96 Hatchlings Race to the Sea

March 20, 2013 | By wildlife@dmin

The olive ridley sea turtle is considered to be one of the most abundant sea turtles; however, due to a significant loss in nesting sites and its population, it is now considered endangered. Therefore, a small team from Wildlife SOS put together a project to see what could be done to help the turtle successfully produce hatchlings.

The program was launched in North Kerala by a team led by Mavish Kumar.  Kumar has broad experience working with and rescuing reptiles.  For the last 16 years he has been helping the Kerala forest department both with its anti-poaching efforts and with rescuing and releasing reptiles.  To date he has rescued 3 king cobras, 3934 cobras, 554 vipers, 43 saws scaled vipers, 903 pythons and 777 other non-poisonous snakes.  In 2012, Kumar was honored for his lifesaving efforts with the Kerala Forest Department’s 2012- Best Reptile Rescuer Award.

This is the first year that Wildlife SOS worked on the Olive Ridley Conservation Project.  It began just after the New Year on January 2.  Mavish Kumar noticed a turtle nest within the high tide line.  He had the team build a sand bag wall consisting of three layers of sand bags (20 in each layer) around the nest to protect it from the rough seas and high tide.  They also constructed a net fence around the nest.  They then cleaned the area half a meter deep and two meters wide to protect the eggs from fungal infections.   Kumar notes, “This is the first time this cleansing process has been used in India.”  They did all of this without disturbing the eggs.  Then they waited and monitored.

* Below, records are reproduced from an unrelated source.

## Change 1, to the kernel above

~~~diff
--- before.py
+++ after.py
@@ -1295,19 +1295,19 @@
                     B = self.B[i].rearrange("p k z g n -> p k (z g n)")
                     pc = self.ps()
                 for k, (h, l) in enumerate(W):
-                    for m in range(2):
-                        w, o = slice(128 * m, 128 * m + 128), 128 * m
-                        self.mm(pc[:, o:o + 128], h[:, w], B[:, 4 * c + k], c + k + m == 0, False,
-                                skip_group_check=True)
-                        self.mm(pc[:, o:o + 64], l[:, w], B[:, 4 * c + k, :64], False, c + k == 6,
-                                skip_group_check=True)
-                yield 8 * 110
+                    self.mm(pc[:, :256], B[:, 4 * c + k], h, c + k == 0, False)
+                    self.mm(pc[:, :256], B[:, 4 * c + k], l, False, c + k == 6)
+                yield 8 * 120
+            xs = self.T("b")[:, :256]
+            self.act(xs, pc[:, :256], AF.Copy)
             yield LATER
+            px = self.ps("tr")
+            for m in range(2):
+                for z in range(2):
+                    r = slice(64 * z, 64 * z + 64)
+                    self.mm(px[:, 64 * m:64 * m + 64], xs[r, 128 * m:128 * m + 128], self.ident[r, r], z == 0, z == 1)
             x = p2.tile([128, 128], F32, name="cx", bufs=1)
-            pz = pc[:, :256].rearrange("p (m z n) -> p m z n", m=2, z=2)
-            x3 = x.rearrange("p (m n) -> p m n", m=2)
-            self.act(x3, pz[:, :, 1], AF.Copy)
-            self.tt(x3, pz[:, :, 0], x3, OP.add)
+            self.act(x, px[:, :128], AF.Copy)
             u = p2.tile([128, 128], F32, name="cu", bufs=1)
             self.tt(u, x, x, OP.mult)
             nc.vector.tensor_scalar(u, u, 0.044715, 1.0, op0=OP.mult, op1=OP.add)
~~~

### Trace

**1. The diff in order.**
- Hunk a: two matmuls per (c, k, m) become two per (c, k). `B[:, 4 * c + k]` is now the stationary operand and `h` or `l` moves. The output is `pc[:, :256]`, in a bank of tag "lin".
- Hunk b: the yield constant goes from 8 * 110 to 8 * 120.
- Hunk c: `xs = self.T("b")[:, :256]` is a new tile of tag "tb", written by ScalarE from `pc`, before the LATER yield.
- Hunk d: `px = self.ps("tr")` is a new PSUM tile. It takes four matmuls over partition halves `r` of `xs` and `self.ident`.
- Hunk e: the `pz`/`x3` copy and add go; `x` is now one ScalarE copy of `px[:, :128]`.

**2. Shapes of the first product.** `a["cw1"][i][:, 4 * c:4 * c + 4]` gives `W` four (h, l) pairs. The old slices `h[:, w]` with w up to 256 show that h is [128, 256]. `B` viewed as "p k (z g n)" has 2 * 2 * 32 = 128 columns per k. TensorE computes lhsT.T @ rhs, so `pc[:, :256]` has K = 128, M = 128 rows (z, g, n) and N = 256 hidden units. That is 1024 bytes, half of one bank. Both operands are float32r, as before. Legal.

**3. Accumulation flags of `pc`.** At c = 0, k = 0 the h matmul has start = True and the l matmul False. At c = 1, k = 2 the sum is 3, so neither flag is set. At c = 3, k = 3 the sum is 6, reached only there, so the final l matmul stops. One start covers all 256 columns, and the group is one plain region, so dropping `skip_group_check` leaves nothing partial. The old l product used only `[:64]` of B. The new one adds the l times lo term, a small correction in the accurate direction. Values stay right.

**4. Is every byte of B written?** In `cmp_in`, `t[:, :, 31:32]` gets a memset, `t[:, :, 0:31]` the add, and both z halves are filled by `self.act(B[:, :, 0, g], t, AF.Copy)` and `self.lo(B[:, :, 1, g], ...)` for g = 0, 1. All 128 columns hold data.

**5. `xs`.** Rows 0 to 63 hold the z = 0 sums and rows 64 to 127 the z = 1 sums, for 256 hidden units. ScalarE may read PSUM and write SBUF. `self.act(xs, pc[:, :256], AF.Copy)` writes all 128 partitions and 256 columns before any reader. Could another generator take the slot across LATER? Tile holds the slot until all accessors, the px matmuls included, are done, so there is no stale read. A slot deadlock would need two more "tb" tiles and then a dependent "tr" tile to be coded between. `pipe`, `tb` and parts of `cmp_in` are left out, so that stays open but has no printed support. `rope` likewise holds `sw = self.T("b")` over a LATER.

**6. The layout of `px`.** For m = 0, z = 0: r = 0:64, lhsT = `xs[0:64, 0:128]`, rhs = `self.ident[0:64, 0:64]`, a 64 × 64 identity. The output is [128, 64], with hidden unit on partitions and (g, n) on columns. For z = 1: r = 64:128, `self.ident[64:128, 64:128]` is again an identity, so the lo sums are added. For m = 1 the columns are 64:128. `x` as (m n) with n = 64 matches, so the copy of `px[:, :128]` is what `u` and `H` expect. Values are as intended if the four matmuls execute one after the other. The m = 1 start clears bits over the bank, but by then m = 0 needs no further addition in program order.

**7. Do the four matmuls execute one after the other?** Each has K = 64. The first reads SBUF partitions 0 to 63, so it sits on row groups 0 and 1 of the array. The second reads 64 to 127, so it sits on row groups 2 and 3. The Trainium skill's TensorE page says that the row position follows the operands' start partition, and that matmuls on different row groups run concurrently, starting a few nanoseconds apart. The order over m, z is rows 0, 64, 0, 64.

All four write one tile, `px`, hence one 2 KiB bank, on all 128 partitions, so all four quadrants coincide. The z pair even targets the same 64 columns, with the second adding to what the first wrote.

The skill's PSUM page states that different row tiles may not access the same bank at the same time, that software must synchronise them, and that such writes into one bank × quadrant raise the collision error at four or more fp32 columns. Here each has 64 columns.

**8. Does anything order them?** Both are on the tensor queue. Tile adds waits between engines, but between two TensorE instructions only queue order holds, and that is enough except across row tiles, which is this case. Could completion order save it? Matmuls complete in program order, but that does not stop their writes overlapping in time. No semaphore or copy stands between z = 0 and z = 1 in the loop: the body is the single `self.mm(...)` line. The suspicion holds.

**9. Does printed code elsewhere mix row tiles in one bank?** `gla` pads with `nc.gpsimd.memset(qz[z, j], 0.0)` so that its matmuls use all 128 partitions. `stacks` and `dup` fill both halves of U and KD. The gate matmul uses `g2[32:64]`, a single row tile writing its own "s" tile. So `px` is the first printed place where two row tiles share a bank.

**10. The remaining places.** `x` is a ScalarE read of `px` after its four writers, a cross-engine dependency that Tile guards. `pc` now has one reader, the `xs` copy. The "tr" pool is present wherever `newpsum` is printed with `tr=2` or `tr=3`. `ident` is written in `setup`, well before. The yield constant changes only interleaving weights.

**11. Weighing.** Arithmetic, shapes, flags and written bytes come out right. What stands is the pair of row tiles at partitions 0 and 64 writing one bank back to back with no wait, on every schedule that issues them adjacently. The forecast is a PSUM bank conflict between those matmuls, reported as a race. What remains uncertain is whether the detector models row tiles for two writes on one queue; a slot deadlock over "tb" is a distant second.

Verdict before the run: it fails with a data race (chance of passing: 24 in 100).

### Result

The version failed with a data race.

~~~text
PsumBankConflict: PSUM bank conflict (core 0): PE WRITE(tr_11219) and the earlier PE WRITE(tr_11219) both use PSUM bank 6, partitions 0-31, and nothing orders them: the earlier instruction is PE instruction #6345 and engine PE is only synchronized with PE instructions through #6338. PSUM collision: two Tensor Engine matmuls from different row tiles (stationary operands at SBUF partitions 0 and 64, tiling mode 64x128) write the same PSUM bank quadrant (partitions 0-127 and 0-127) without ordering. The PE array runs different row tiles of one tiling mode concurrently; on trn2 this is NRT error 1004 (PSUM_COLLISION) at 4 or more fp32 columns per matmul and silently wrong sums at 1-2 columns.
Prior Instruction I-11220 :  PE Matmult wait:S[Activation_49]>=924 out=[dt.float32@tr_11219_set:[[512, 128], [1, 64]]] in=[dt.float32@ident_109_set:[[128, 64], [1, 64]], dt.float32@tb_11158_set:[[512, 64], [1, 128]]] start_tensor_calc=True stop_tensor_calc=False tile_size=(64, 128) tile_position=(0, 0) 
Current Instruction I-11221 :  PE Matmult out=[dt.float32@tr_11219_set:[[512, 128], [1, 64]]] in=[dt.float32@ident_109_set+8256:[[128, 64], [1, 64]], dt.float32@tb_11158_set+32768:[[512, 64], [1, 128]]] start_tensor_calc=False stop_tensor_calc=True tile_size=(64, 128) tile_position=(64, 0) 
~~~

Their diligence and patience was rewarded on day 47 when there were 4 hatchlings and on day 48 there were an additional 92.  That made for 96 hatchlings in all from the one nest.  All 96 were released on February 20 at 10:25 pm.  Mavish Kumar states, “I am thrilled with the success of this project.  Usually we would transfer the eggs in these environmental conditions.  However, it is great to be able to use a methodology that leaves the eggs in the original nest.  We can protect the olive ridley sea turtles, but it will be a long term effort consisting of team work, beach nourishment and awareness programs.  With the release of these 96 hatchlings, we have a promising start.”